Developments in Hindi cinema: Will the big kill the good?


As big budget movies with huge marketing costs become popular and movie halls change, will the big drive out the small?

Diwali is a time for new movies in India.  Two big budget movies this time decided to go for huge spending on marketing.  OSO and Sawariya together spent over Rs. 10 crores on marketing, swamping the media.  Money was clearly spent on public relations rather than overt advertisements.  “King Khan” was all over the place: watching cricket, dancing with cricket stars, doing shows, and being in any place that attracts public attention.  Even if OSO were not mentioned overtly in some of these, his mere presence brings advertisement to the movie.

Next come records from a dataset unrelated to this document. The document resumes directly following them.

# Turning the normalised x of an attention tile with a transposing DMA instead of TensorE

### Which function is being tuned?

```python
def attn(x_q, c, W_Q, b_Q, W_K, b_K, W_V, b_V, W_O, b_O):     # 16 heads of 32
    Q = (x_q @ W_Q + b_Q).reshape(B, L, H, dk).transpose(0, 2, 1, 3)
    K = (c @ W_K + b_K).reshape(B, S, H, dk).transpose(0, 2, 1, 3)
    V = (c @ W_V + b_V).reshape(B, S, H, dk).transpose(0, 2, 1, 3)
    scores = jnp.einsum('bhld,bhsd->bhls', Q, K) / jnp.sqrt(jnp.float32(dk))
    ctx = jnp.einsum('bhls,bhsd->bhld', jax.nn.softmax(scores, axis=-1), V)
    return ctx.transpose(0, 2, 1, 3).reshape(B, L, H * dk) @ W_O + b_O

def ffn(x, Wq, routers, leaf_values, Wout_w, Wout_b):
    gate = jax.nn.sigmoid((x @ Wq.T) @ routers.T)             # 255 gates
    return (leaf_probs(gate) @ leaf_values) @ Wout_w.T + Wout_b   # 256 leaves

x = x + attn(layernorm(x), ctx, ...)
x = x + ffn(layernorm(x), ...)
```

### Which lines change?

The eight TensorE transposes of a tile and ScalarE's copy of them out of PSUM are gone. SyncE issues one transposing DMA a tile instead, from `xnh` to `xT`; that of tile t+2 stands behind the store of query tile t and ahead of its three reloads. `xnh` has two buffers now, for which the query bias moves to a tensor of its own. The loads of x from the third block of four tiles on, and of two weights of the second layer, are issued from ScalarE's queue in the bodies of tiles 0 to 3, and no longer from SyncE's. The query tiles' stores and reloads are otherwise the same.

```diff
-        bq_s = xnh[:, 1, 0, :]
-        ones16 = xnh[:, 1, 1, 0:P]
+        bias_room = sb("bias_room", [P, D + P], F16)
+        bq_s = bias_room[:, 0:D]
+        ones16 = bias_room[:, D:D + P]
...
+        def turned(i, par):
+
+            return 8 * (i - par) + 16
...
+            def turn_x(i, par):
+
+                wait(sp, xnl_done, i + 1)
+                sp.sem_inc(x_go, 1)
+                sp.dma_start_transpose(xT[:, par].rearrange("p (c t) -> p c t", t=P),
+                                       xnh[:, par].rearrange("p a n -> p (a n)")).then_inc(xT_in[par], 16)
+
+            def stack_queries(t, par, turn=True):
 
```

PR worked wonders for these movies and the Hindi movie industry this diwali was reduced to “Sawariya Vs. OSO”.  A series of glittery events were organised in the run up to the two releases, and the two producers did everything to make the public forget that other movies are in the fray – effectively.  All English news channels carried an overdose of these and Headlines Today sold themselves out to this PR ploy. The growing Americanisation of Indian movie market looks terrible for the future of good Indian movies.  Not surprisingly, a Hollywood company produced Sawariya.

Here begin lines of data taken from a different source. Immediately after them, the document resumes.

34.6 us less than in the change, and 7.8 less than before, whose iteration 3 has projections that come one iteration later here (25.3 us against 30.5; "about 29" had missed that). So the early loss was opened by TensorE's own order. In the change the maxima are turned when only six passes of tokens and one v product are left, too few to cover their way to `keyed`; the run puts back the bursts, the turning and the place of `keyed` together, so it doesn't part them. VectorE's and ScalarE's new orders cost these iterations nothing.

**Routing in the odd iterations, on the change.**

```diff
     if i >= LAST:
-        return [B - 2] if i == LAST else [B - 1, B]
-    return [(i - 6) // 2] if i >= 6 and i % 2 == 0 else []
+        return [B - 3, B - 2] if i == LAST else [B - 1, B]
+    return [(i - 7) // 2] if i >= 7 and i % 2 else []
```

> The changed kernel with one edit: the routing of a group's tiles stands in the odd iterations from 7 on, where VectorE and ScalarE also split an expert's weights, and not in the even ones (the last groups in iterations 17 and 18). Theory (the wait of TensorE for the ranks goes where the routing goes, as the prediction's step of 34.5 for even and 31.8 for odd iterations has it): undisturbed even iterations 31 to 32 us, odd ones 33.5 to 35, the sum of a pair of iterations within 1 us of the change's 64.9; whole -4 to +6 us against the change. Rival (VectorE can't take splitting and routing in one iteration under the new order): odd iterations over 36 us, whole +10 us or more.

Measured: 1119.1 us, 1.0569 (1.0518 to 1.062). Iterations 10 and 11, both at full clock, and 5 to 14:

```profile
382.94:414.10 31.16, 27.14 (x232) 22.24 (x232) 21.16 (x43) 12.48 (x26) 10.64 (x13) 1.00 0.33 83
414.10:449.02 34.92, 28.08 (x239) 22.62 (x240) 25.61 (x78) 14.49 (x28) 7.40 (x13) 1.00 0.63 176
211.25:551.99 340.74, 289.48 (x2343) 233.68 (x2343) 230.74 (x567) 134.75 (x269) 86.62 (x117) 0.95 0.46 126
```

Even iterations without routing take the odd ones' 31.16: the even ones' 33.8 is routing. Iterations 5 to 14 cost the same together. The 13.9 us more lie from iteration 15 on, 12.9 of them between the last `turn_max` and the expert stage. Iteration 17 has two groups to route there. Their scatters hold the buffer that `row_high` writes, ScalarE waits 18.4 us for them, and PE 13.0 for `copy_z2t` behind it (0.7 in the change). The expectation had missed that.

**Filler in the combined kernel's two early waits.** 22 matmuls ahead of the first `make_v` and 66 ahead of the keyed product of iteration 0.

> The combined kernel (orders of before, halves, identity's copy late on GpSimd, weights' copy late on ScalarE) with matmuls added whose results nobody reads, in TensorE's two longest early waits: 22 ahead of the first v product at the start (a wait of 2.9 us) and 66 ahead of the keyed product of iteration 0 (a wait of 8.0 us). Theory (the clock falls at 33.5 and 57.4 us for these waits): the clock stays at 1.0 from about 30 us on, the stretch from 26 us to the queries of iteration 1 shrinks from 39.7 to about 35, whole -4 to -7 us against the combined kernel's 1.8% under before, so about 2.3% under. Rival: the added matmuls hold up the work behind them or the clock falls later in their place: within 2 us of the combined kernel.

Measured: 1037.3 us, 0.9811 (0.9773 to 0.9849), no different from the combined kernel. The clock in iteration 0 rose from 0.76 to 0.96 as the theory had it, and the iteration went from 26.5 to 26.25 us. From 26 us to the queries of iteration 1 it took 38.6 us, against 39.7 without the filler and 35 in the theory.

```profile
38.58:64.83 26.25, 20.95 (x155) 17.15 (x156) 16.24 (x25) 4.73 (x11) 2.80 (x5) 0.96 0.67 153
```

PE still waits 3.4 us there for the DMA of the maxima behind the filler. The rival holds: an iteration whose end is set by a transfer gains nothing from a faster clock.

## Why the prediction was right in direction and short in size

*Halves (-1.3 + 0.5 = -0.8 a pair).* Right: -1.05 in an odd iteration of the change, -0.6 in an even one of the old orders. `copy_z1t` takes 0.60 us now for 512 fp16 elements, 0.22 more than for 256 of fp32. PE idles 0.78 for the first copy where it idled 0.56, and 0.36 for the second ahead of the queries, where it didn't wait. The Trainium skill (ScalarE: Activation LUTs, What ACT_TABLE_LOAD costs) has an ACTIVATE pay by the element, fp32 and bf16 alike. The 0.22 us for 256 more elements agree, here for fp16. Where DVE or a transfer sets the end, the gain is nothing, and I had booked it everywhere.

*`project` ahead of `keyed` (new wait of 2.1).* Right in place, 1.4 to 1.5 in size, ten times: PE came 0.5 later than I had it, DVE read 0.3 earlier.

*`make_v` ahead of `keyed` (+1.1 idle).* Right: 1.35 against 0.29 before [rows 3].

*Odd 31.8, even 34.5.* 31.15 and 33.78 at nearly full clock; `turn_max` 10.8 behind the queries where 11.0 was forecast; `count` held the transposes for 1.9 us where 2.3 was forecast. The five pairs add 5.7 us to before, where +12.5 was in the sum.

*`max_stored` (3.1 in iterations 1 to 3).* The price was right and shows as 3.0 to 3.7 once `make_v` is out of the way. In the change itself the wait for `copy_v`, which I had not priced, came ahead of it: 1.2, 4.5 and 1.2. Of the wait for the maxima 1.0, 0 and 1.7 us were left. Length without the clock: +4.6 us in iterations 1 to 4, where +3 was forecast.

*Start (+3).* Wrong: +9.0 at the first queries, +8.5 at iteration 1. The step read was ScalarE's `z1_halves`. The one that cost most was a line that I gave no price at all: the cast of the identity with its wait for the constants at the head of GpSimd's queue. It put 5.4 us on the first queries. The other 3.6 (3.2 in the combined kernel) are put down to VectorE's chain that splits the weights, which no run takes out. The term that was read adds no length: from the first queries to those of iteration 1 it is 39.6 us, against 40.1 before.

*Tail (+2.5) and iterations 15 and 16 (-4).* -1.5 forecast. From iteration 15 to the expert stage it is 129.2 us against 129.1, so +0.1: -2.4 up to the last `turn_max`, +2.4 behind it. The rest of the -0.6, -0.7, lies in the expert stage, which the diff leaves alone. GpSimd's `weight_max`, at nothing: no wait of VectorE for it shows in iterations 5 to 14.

There are other signs of Americanisation of Indian movie industry that are worrying.  Small theatres with reasonable pricing are now being replaced by “multiplexes” that are a lot costlier.  Some movie chains are fast coming up.  When they gain market power, they are likely to insist on movies that spend big on advertising – reducing the room for small budget movies even more.  It is said that with the evolution of such theatres in the US, viewership of foreign movies reduced dramatically – simply because many of these could not afford the ad budgets and thus did not find a space in “happening” movie halls.

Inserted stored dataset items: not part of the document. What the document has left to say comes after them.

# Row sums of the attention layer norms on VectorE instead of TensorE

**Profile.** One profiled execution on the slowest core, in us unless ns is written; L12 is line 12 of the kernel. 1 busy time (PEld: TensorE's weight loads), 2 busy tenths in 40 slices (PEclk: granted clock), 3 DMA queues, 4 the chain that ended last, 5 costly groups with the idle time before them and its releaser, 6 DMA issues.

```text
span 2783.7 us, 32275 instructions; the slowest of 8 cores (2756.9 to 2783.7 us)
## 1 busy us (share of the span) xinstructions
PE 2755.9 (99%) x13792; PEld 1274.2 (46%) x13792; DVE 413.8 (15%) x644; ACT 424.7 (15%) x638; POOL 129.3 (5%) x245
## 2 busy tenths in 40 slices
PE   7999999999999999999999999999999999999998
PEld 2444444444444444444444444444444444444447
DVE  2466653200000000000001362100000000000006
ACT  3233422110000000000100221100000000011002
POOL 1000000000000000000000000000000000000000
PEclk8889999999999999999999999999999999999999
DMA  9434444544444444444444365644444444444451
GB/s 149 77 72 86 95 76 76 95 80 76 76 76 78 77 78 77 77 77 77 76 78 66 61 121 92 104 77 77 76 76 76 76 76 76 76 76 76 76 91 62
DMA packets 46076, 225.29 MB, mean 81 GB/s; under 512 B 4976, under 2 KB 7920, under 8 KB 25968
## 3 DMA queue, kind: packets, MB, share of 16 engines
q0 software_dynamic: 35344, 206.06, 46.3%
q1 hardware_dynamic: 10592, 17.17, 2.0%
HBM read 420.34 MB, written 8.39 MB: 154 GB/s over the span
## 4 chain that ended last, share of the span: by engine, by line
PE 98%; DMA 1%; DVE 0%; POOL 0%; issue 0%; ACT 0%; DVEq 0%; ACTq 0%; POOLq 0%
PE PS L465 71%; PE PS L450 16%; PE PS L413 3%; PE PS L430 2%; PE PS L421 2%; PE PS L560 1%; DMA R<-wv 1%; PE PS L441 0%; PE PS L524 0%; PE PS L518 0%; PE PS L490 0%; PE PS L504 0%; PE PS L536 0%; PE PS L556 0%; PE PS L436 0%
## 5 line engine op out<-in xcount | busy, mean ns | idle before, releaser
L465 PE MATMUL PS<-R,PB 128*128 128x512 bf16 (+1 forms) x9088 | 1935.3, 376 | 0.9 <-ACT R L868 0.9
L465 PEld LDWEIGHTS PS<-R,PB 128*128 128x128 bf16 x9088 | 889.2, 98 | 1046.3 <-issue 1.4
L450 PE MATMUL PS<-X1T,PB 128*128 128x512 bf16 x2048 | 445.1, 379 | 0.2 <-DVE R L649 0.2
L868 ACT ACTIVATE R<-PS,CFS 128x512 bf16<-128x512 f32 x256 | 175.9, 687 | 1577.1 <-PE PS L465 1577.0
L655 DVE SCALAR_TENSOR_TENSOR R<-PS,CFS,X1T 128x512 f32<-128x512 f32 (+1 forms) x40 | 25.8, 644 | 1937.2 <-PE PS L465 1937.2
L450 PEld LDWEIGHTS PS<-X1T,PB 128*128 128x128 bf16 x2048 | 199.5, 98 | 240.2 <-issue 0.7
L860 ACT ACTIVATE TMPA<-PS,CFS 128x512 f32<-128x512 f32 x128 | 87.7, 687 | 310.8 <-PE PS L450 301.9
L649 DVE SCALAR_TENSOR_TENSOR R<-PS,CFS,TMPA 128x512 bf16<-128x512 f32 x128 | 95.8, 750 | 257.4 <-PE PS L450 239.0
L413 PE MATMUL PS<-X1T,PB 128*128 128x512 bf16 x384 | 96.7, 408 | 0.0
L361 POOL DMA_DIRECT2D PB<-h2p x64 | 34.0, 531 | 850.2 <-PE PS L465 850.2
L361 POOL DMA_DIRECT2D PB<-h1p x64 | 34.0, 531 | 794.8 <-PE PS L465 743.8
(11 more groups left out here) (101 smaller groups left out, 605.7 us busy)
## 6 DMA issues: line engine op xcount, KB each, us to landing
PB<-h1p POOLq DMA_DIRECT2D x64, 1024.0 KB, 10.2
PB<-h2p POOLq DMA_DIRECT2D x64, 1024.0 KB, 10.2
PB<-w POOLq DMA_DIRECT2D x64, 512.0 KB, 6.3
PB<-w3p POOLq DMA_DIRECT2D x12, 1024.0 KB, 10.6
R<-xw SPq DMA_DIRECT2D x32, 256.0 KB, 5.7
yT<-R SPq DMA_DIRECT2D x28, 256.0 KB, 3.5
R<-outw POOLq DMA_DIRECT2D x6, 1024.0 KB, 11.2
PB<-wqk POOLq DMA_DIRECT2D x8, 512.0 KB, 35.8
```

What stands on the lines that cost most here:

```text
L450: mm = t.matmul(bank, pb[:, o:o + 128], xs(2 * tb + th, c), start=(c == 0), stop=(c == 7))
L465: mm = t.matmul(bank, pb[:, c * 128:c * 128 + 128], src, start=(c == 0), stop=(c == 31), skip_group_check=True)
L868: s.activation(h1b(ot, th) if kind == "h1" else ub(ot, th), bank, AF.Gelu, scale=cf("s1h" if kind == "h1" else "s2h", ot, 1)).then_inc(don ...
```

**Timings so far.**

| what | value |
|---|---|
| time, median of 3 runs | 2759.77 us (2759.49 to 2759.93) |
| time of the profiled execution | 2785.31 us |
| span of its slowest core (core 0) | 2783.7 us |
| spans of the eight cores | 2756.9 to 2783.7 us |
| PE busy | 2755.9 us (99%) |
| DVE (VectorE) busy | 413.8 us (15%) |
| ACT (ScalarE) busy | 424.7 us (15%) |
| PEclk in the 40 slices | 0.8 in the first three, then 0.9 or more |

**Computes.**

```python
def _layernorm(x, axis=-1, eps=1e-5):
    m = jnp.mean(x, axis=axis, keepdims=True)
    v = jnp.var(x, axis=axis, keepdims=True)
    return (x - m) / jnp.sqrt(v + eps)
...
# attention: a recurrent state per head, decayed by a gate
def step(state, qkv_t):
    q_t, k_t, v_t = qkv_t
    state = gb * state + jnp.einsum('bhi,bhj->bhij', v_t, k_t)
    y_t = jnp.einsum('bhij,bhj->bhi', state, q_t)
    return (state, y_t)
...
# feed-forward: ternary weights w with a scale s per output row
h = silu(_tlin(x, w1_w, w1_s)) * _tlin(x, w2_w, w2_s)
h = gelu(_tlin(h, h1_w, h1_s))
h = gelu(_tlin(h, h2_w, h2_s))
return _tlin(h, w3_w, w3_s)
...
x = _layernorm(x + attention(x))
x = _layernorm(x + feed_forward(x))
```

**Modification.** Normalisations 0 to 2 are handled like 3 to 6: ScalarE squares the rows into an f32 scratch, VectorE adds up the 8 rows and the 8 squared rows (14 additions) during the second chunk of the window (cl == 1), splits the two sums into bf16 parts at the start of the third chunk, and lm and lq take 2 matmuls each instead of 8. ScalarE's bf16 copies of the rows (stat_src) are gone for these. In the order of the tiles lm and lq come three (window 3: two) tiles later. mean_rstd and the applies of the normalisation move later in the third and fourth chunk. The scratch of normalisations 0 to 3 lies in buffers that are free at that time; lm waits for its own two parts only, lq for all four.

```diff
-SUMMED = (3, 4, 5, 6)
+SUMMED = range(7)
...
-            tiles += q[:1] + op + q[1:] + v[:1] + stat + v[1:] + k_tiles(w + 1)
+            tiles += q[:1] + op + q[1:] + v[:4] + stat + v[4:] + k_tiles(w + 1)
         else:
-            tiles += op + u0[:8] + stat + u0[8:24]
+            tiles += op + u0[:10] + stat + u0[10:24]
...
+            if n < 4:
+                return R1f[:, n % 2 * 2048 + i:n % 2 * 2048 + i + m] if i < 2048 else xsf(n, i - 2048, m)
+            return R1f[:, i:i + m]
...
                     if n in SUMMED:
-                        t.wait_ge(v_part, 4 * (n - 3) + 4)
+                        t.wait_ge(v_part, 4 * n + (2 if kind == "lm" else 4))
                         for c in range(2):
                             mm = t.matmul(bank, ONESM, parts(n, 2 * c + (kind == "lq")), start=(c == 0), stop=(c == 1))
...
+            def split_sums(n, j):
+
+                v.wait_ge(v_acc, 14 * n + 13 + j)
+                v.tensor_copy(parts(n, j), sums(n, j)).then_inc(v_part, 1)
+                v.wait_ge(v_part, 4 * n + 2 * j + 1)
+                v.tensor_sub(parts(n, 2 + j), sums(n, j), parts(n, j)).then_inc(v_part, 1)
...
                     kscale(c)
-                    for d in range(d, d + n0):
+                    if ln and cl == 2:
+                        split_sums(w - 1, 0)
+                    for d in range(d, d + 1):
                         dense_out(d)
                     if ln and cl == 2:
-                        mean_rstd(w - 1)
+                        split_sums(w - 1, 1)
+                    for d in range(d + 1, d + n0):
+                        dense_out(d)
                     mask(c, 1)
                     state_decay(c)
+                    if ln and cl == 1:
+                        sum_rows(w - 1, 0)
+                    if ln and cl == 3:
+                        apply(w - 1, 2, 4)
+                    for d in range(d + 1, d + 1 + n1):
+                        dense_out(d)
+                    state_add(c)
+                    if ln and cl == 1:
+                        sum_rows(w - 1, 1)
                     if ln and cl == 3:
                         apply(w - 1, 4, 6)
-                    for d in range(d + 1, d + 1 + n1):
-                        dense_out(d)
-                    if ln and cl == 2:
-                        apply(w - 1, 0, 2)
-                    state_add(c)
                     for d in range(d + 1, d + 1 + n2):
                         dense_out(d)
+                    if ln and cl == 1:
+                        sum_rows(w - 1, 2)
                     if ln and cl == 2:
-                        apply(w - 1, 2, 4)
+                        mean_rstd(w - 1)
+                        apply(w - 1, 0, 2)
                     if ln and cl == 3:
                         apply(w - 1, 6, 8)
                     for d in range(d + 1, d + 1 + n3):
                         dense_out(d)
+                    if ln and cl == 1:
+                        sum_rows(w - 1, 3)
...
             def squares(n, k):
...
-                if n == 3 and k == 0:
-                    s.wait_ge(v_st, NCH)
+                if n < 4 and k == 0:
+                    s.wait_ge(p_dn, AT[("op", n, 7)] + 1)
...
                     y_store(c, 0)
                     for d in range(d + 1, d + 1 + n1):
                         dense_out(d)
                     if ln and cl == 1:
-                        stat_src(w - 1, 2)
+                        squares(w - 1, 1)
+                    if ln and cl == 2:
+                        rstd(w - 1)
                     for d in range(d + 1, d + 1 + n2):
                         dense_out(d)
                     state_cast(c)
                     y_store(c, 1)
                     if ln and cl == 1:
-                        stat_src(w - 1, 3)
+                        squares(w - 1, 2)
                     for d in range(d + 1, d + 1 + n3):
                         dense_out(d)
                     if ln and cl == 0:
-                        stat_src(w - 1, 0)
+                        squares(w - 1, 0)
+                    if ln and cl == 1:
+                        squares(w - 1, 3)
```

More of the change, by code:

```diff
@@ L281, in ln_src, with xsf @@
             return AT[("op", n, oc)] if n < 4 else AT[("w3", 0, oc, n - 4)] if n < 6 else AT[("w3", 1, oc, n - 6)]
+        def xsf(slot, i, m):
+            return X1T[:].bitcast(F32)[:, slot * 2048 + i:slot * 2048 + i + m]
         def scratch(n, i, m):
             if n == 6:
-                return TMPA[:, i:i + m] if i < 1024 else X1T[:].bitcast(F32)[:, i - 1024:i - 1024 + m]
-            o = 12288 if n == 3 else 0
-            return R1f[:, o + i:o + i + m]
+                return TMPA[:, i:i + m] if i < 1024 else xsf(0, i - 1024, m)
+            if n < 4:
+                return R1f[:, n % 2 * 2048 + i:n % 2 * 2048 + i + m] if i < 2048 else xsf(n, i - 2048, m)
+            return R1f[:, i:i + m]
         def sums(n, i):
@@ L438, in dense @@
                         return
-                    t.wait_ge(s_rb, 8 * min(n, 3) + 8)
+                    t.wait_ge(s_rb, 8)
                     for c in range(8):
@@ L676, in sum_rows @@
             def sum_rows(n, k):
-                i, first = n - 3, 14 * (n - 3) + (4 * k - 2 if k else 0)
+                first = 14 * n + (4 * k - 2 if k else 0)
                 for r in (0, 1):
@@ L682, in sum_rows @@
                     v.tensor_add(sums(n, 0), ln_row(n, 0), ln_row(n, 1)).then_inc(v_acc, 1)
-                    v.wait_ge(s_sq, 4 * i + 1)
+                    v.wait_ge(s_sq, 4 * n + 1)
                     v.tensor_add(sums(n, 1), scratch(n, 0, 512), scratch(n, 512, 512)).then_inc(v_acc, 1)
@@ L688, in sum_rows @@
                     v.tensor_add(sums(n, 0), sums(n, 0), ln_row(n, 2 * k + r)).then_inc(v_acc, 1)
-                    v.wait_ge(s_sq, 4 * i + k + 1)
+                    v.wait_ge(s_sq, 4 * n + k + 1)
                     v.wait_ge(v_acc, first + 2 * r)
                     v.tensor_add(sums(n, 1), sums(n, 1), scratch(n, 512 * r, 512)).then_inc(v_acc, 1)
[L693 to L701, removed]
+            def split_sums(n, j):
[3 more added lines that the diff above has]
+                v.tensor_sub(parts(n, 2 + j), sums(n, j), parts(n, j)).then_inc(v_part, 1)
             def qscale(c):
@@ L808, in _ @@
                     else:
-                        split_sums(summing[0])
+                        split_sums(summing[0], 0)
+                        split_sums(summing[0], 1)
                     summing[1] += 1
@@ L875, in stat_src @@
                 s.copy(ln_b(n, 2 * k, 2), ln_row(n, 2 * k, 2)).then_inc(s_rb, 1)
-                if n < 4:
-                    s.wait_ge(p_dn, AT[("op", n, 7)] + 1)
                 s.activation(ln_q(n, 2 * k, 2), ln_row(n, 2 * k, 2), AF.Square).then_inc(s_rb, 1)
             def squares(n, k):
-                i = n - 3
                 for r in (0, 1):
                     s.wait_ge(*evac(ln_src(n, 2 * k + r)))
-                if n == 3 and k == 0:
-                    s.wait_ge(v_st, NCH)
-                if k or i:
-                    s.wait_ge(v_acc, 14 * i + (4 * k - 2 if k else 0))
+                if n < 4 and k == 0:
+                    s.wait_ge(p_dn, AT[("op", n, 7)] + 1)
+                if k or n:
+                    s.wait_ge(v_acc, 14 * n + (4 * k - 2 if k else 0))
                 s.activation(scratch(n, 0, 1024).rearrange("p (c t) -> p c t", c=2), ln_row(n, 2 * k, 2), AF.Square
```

In a recent talk at Madras, Amol Palekar rued how Hindi cinema is going the Hollywood way – big in technique and empty in content.  Supporters say that such movies reflect demand. What they fail to ask is, what does demand reflect?  It is undeniable that huge spending and visibility that these movies generate keep these movies in public consciousness.  They shut out information about smaller movies – that may sometimes be better.  Good ideas for small budget movies will find fewer takers since ‘smallness’ itself becomes a market risk, and bigger a movie gets the more formulaic it will become.  Movies with established stars will swamp the media with growing PR touch, making small budget less known actors a risky business.

These trends are not new but are bound to become more acute with the growing dominance of electronic media and public relations.  With Hindi movies getting worse, I guess I will have to depend on other regional movies in India – and perhaps look to Iran to produce good movies.